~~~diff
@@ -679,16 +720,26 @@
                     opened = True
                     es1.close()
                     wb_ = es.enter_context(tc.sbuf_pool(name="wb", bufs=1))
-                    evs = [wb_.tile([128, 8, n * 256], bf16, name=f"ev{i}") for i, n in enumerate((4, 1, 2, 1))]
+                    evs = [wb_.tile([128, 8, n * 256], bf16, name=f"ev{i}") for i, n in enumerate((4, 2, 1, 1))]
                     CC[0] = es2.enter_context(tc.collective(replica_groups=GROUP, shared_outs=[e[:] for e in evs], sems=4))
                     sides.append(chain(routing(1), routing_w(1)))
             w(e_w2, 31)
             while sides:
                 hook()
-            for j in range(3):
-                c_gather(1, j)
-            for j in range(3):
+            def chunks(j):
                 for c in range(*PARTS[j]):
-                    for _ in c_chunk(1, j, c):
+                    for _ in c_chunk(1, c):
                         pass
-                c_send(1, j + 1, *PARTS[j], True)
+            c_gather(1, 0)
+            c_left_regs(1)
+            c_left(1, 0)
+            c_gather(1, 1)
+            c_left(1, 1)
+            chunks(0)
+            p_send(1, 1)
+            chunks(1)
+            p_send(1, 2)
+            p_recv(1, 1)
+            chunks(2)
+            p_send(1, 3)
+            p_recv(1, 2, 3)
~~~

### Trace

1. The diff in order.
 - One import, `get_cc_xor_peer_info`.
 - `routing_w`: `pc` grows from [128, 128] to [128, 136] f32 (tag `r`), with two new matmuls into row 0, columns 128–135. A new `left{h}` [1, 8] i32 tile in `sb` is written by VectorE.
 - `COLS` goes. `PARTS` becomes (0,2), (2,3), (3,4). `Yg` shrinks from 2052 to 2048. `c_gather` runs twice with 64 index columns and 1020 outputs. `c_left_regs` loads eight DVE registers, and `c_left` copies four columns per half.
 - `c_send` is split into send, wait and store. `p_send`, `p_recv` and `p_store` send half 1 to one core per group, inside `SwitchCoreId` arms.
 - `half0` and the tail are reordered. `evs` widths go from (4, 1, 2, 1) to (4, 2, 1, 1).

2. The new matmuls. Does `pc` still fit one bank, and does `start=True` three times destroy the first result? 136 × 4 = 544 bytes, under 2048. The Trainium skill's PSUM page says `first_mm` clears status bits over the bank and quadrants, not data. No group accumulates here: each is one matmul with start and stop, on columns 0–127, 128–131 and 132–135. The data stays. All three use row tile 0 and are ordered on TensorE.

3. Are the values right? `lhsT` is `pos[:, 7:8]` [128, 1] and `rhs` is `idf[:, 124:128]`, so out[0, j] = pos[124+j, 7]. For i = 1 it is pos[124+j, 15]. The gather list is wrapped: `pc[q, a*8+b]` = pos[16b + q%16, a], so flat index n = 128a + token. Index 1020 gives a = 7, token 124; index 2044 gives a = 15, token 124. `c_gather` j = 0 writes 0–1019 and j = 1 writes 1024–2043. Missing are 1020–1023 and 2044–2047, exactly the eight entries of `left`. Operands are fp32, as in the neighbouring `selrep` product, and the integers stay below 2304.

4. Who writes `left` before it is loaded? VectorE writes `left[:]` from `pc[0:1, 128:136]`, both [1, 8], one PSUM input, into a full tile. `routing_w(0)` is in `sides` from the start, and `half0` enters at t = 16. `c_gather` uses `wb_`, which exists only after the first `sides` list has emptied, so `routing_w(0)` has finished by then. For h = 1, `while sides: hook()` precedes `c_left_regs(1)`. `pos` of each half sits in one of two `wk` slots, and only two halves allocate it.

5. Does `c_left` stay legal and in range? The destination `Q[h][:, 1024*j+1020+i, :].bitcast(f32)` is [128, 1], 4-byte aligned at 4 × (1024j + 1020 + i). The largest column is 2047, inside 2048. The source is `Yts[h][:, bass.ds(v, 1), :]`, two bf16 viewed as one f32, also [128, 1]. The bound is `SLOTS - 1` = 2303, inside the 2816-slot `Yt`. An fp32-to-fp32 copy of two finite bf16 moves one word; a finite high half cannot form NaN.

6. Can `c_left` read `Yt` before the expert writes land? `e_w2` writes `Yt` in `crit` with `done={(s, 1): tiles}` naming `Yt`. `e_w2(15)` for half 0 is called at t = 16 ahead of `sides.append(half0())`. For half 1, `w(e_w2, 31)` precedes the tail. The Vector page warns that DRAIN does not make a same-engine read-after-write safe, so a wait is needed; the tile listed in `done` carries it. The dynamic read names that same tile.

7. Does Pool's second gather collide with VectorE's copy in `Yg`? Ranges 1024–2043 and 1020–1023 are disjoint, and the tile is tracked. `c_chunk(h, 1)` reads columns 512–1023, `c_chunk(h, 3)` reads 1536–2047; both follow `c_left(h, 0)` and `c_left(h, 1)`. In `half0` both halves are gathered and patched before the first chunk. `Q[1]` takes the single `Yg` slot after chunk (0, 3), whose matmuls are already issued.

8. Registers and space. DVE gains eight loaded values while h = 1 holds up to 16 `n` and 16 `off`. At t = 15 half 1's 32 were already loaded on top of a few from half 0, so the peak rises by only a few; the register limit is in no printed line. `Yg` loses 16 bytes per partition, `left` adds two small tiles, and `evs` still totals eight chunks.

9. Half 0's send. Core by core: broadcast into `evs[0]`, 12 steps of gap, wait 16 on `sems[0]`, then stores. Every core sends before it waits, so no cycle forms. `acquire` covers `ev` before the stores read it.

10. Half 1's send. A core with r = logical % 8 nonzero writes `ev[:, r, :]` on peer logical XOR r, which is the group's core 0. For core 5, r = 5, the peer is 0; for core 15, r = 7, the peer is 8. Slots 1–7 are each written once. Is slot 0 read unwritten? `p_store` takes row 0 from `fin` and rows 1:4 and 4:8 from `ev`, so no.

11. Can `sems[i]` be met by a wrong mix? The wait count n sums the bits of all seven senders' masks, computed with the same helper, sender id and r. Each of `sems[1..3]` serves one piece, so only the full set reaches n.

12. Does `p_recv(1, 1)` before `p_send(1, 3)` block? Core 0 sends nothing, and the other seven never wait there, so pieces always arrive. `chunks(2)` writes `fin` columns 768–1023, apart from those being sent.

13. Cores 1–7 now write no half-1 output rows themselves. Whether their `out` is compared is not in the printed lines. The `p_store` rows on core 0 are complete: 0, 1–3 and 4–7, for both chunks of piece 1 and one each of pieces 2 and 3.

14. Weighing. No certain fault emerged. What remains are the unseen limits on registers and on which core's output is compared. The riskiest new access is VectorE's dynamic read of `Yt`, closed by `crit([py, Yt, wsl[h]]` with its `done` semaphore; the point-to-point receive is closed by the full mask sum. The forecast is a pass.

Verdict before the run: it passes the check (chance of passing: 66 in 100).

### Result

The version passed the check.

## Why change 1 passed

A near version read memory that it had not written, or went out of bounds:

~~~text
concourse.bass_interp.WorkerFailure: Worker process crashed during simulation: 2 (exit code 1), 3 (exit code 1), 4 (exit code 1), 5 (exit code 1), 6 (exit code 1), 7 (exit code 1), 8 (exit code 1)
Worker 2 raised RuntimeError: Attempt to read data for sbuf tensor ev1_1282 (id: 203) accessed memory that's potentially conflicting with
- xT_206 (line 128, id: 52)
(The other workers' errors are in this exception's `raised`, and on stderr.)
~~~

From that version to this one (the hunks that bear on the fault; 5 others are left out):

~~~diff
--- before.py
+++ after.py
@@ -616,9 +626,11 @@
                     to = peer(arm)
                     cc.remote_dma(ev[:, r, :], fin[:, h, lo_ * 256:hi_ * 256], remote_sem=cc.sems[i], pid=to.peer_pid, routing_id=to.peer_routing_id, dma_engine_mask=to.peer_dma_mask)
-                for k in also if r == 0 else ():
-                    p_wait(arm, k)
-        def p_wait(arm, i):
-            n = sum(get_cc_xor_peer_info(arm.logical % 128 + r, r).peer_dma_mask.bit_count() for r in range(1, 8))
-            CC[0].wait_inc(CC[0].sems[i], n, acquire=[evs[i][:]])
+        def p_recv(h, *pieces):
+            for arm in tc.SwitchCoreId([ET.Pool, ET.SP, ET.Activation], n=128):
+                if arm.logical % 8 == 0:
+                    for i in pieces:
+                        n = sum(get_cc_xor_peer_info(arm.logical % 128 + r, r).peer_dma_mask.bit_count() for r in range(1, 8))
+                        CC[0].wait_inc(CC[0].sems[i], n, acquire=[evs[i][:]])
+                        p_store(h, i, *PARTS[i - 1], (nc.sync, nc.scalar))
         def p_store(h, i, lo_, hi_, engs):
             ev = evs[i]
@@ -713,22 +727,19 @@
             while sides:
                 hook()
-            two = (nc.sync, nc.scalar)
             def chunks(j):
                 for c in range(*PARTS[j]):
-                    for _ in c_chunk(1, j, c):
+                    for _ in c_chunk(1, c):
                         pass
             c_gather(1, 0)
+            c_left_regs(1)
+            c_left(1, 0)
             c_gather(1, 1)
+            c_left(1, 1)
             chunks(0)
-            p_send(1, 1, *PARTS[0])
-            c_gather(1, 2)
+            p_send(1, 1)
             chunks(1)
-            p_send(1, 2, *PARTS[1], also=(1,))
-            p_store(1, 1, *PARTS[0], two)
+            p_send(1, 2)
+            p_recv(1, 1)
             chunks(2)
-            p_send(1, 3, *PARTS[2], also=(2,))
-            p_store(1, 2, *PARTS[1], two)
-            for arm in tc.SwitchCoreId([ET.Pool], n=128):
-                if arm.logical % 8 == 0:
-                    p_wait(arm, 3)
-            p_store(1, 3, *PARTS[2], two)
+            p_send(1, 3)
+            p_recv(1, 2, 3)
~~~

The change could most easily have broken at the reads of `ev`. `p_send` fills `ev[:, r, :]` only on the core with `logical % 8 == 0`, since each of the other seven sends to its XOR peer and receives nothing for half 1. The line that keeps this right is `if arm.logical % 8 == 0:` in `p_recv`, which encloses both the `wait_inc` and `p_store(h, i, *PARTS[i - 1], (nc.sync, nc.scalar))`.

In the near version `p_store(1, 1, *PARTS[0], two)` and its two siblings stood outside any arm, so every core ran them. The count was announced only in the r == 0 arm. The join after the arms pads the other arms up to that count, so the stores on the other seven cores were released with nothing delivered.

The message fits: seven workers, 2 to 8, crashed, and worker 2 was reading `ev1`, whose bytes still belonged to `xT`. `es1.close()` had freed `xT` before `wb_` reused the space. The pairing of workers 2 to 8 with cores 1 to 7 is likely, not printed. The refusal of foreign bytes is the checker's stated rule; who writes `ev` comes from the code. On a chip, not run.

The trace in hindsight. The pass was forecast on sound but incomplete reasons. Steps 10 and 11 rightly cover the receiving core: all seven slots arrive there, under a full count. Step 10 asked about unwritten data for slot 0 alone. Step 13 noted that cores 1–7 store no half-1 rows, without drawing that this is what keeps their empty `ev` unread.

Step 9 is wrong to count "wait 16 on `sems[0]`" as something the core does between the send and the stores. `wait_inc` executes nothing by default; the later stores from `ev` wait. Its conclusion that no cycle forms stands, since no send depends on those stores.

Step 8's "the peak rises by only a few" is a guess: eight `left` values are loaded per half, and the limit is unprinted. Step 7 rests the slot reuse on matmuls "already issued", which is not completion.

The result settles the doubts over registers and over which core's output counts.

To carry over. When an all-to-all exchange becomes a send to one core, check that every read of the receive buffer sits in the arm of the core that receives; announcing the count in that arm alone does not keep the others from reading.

- _Task brief_
Could you return exactly the lines above from the line with "1. The diff in order." to the line with "2. The new matmuls.", both included, and nothing else?

- _Exercise response_
1. The diff in order.
 - One import, `get_cc_xor_peer_info`.
 - `routing_w`: `pc` grows from [128, 128] to [128, 136] f32 (tag `r`), with two new matmuls into row 0, columns 128–135. A new `left{h}` [1, 8] i32 tile in `sb` is written by VectorE.
 - `COLS` goes. `PARTS` becomes (0,2), (2,3), (3,4). `Yg` shrinks from 2052 to 2048. `c_gather` runs twice with 64 index columns and 1020 outputs. `c_left_regs` loads eight DVE registers, and `c_left` copies four columns per half.
 - `c_send` is split into send, wait and store. `p_send`, `p_recv` and `p_store` send half 1 to one core per group, inside `SwitchCoreId` arms.
 - `half0` and the tail are reordered. `evs` widths go from (4, 1, 2, 1) to (4, 2, 1, 1).

2. The new matmuls. Does `pc` still fit one bank, and does `start=True` three times destroy the first result? 136 × 4 = 544 bytes, under 2048. The Trainium skill's PSUM page says `first_mm` clears status bits over the bank and quadrants, not data. No group accumulates here: each is one matmul with start and stop, on columns 0–127, 128–131 and 132–135. The data stays. All three use row tile 0 and are ordered on TensorE.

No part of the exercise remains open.